I think loads of stuff has been covered well here by PPs - he's being a dick, he's being insensitive, and generally he needs a proper talking to about how this made you feel.
I wanted to add something though - absolutely not in his defence, because his behaviour isn't acceptable, but to maybe explain why he is this way about sex. Because I was (in a much less dickish way, I hope) the same for a long time and it's something I still occasionally remind myself of.
I like sex, and it is a non-negotiable part of a relationship for me. Not non-negotiable like, when I want it goes, but as in, 'would not have a romantic relationship that didn't involve sex at least semi-regularly', and in that it doesn't really matter to me what external pressures I'm under or if I'm ill or whatever - my base level of desire doesn't change. My partner (and some other partners in the past) aren't that way: it's a 'nice to have', or they're much more likely to have their sex drive wax and wane based on what's happening around them.
Because I was coming at it from a 'this is a key part of our relationship and needed for connection' and they weren't (or weren't always), when we didn't have sex for a while I would find myself frustrated and hurt and rejected. I didn't understand why they didn't want to do this thing that was part of our relationship - it would have been like stopping talking to me all of a sudden for weeks, for example. Now, I kept that to myself, but if it ever came to a head and I needed to talk about why, they'd be saying "Oh, I've not been in the mood" and I would be interpreting it as "I am not in the mood for our relationship, you by extension, and by expressing care and affection for you.". That made me unhappy and short in the same way that being told ...I dunno, he thought I was annoying would. Eventually, a very understanding and kind ex of mine explained that actually, how I saw sex wasn't how he did, and that while I'd be happy to have sex right after an argument, with a horrible headache, during a stressful time at work, that he didn't, and that it wasn't a reflection of how he felt about me overall, but how he felt in that moment (or, obviously, if we'd argued, also about me). I learned my lesson and learned to stop treating the frequency of our sex life as directly analogous to the health of our relationship overall (obviously, sometimes they are linked, but not always).
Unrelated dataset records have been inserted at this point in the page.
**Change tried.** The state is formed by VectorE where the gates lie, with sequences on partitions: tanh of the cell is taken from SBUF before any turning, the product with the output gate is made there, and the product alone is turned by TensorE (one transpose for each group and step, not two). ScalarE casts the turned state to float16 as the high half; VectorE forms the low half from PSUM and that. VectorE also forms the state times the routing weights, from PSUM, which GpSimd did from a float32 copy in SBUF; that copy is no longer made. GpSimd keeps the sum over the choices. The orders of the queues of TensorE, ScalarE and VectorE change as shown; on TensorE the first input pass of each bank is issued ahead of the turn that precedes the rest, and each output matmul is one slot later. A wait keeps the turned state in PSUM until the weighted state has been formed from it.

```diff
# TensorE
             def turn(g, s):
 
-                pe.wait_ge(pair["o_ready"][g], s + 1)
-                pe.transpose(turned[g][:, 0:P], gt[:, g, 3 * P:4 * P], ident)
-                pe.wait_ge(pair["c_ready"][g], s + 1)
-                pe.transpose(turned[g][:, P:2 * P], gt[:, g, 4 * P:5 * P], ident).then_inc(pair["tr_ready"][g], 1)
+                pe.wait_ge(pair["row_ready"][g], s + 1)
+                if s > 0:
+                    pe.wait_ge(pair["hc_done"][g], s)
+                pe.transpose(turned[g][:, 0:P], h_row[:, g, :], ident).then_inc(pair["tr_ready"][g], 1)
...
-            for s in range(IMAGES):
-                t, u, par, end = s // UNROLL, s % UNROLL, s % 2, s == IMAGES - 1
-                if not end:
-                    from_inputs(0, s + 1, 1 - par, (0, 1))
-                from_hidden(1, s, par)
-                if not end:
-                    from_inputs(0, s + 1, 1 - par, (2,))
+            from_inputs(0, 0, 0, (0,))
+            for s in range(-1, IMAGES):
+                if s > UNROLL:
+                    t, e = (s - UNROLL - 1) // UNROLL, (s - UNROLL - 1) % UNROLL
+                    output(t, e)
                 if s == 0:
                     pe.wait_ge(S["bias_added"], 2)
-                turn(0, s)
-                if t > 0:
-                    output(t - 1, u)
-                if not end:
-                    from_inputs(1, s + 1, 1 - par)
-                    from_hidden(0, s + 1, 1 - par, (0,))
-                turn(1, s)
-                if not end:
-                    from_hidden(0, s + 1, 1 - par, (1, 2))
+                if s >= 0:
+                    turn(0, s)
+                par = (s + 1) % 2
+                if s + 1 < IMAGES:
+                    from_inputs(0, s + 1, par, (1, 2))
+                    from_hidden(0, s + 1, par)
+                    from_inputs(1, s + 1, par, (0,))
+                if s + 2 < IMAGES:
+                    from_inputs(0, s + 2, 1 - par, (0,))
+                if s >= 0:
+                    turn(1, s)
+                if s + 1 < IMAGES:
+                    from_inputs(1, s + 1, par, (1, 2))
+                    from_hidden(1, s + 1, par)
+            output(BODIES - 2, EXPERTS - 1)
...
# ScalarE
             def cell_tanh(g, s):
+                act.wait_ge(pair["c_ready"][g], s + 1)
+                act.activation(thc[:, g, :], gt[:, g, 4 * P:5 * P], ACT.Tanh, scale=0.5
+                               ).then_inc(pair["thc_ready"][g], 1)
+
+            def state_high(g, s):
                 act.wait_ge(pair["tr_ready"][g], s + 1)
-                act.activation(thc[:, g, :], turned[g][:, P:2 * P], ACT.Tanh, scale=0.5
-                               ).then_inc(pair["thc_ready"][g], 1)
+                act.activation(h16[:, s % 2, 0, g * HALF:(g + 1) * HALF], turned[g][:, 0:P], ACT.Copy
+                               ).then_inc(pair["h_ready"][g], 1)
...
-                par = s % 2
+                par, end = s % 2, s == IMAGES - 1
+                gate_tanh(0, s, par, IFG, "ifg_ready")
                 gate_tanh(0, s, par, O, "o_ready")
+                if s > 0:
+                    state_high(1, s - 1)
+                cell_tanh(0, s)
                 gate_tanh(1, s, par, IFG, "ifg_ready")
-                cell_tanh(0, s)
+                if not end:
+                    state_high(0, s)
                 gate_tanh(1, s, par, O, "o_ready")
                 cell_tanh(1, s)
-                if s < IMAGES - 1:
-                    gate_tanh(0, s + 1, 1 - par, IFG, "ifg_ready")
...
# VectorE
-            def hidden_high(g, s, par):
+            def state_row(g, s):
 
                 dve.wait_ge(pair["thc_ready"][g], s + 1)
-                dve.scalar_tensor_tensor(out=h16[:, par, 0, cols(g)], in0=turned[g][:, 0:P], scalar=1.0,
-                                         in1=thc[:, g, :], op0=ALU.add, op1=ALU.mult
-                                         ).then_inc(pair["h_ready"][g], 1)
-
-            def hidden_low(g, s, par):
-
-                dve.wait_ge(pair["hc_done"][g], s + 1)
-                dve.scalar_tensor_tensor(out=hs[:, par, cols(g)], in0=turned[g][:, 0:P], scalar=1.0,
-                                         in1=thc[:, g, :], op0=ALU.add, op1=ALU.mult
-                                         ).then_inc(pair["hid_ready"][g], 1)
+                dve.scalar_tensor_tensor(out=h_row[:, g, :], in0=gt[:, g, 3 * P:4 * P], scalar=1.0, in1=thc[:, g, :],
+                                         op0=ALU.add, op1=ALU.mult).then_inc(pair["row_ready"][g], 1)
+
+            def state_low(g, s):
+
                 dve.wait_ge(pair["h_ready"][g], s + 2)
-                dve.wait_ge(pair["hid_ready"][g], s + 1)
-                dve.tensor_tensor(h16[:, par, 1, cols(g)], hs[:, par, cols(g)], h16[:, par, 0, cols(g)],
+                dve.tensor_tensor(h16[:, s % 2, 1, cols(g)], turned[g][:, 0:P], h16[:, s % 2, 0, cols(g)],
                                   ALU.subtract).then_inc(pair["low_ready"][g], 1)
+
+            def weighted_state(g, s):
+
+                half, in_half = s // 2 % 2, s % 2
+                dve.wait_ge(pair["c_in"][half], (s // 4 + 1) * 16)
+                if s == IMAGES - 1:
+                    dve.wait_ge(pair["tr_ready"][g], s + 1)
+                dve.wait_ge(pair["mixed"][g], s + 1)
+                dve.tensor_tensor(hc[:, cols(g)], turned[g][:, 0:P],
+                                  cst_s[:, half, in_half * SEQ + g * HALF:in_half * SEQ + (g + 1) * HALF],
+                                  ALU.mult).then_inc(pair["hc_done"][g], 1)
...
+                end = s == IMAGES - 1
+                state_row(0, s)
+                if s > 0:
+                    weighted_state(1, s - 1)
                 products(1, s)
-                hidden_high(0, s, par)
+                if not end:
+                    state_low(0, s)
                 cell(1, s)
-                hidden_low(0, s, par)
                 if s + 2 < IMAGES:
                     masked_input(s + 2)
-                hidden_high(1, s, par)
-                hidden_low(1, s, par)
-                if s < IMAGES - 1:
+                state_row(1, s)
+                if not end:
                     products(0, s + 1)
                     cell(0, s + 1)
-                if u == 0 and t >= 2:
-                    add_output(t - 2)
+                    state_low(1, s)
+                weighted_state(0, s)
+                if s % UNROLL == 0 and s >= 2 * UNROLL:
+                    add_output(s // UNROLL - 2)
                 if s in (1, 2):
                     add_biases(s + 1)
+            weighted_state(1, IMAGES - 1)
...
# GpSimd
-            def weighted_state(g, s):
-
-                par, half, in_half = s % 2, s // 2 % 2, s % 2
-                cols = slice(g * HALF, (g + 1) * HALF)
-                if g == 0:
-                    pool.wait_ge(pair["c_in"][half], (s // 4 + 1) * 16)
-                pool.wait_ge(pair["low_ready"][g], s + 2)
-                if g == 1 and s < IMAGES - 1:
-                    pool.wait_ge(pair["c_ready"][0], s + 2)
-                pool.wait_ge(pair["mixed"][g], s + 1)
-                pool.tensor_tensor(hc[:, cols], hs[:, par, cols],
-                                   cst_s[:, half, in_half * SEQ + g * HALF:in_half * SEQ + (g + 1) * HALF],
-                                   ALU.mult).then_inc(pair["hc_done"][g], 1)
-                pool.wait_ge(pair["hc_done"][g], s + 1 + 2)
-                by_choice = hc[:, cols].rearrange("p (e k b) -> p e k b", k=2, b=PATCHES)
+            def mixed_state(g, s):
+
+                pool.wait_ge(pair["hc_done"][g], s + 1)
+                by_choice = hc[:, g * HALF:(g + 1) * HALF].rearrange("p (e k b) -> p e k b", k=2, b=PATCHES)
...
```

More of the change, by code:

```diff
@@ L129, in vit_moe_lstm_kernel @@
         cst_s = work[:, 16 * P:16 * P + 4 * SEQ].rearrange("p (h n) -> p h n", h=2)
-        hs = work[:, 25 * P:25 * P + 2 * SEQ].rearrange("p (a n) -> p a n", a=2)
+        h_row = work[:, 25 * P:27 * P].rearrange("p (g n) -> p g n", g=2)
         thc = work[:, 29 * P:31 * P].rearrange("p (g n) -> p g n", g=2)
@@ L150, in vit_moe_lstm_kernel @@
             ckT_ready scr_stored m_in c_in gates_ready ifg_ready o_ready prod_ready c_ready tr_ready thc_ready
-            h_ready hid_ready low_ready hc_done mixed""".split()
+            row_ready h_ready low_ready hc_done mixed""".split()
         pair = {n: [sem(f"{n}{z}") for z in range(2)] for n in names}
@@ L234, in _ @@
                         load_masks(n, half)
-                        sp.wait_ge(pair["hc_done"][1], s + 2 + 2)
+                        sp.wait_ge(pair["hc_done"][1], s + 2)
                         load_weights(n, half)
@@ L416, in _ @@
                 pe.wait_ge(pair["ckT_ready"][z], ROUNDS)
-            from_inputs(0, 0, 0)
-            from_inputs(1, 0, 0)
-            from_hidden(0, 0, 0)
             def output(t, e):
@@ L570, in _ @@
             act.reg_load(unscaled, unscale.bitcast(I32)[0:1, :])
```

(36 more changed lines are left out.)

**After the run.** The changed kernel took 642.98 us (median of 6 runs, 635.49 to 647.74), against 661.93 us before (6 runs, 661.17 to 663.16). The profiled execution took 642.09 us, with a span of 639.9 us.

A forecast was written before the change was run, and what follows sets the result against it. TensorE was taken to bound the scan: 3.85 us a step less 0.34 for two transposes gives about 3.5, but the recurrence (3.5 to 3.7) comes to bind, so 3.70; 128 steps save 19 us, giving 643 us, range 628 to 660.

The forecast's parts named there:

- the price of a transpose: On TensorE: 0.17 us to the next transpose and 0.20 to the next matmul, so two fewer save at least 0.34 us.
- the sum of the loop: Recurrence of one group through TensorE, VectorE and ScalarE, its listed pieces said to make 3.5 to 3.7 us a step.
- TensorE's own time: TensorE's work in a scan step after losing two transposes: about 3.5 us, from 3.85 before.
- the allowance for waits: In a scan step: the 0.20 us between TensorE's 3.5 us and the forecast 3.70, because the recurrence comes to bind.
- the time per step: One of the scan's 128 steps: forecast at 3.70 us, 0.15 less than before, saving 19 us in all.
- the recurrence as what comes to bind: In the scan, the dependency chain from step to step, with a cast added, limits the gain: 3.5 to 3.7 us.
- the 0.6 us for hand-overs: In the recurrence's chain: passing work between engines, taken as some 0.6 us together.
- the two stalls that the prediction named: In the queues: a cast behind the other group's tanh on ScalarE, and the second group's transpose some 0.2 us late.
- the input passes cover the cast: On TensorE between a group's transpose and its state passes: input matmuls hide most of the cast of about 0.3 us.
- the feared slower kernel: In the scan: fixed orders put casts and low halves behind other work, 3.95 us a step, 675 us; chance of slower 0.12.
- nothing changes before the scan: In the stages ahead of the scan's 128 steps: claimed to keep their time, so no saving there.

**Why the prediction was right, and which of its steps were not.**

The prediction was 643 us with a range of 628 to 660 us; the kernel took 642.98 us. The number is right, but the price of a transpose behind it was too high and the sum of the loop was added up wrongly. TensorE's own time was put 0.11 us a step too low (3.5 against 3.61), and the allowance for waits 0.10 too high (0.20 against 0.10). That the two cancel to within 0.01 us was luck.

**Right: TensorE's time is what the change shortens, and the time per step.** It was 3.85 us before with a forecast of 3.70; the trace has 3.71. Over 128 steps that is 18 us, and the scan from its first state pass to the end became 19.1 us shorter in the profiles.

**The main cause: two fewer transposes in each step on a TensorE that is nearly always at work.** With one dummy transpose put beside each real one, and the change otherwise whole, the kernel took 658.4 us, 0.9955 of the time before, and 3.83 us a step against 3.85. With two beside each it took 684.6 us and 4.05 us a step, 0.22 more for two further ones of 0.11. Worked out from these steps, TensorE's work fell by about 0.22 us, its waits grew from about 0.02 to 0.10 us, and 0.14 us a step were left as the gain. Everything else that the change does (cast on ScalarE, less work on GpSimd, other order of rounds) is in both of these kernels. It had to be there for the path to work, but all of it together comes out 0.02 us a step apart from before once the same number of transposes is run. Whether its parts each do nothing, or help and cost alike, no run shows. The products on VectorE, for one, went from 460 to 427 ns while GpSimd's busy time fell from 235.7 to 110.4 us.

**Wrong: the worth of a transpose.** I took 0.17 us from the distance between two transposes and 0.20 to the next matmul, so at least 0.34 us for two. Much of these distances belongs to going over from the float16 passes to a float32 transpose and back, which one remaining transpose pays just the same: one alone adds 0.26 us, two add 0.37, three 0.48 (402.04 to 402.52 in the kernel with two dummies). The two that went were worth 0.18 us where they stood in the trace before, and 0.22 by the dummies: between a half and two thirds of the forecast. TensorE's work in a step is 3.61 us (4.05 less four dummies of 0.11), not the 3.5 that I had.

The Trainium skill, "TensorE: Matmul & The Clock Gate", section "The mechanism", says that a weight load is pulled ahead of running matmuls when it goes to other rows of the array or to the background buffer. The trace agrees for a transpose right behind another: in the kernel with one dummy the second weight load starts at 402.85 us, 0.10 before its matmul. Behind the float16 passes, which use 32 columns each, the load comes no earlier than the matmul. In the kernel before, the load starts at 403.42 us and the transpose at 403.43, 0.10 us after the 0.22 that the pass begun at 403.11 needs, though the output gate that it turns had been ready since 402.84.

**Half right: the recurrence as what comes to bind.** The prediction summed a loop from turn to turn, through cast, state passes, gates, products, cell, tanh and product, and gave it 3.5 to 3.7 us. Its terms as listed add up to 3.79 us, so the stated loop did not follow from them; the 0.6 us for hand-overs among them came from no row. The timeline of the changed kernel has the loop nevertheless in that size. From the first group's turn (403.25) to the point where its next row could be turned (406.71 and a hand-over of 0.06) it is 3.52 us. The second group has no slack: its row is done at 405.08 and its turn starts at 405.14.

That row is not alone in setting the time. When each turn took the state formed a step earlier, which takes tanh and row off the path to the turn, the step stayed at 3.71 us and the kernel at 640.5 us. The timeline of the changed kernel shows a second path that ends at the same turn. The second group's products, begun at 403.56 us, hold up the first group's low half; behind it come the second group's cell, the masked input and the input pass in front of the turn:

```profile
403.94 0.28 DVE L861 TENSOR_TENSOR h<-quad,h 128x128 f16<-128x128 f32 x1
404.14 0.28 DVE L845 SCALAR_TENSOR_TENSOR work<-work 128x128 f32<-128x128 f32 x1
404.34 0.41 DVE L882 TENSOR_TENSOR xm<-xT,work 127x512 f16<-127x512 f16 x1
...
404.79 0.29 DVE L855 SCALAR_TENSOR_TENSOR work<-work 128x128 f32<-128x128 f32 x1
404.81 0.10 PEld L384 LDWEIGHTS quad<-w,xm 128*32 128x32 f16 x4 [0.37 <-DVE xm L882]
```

It sounds so selfish and short-sighted, granted. But I was genuinely hurt and rejected by the fact that he was - in my eyes - rejecting me and 'us'.
Your comment where DH said the comment about your uncle being a 'low blow' is what sparked me to write this - he was treating that as an argument, where one might make a 'low blow'. And that made me think that he too might be seeing the function of sex, or its importance, or the consistency of his libido in a different way than you and - clearly - seeing your 'refusal' (which is absolutely, 100% your right) as you rejecting him. If I picture myself in this exact scenario, where I'm your husband, I can see myself feeling frustrated and confused about why wouldn't you want to have sex when you feel shitty and something bad has happened, it makes you feel better? Wrong (for lots of people, anyway), but true for me, if not shortsighted.
Now, he's still been a twat. As I was. And he needs to learn, as I did, that not everyone sees sex like that, and he needs to apologise for how he's behaved and for not being appropriately supportive.
He might not feel like I did at all, and he might just be an enormously selfish dickhead - only you can really judge that, I think.
But I just wanted to offer a possible explanation. And, I'll add again, because I really, really don't want to be seen as excusing his behaviour - he is most definitely in the wrong. It just might not be coming purely from a deliberately selfish place.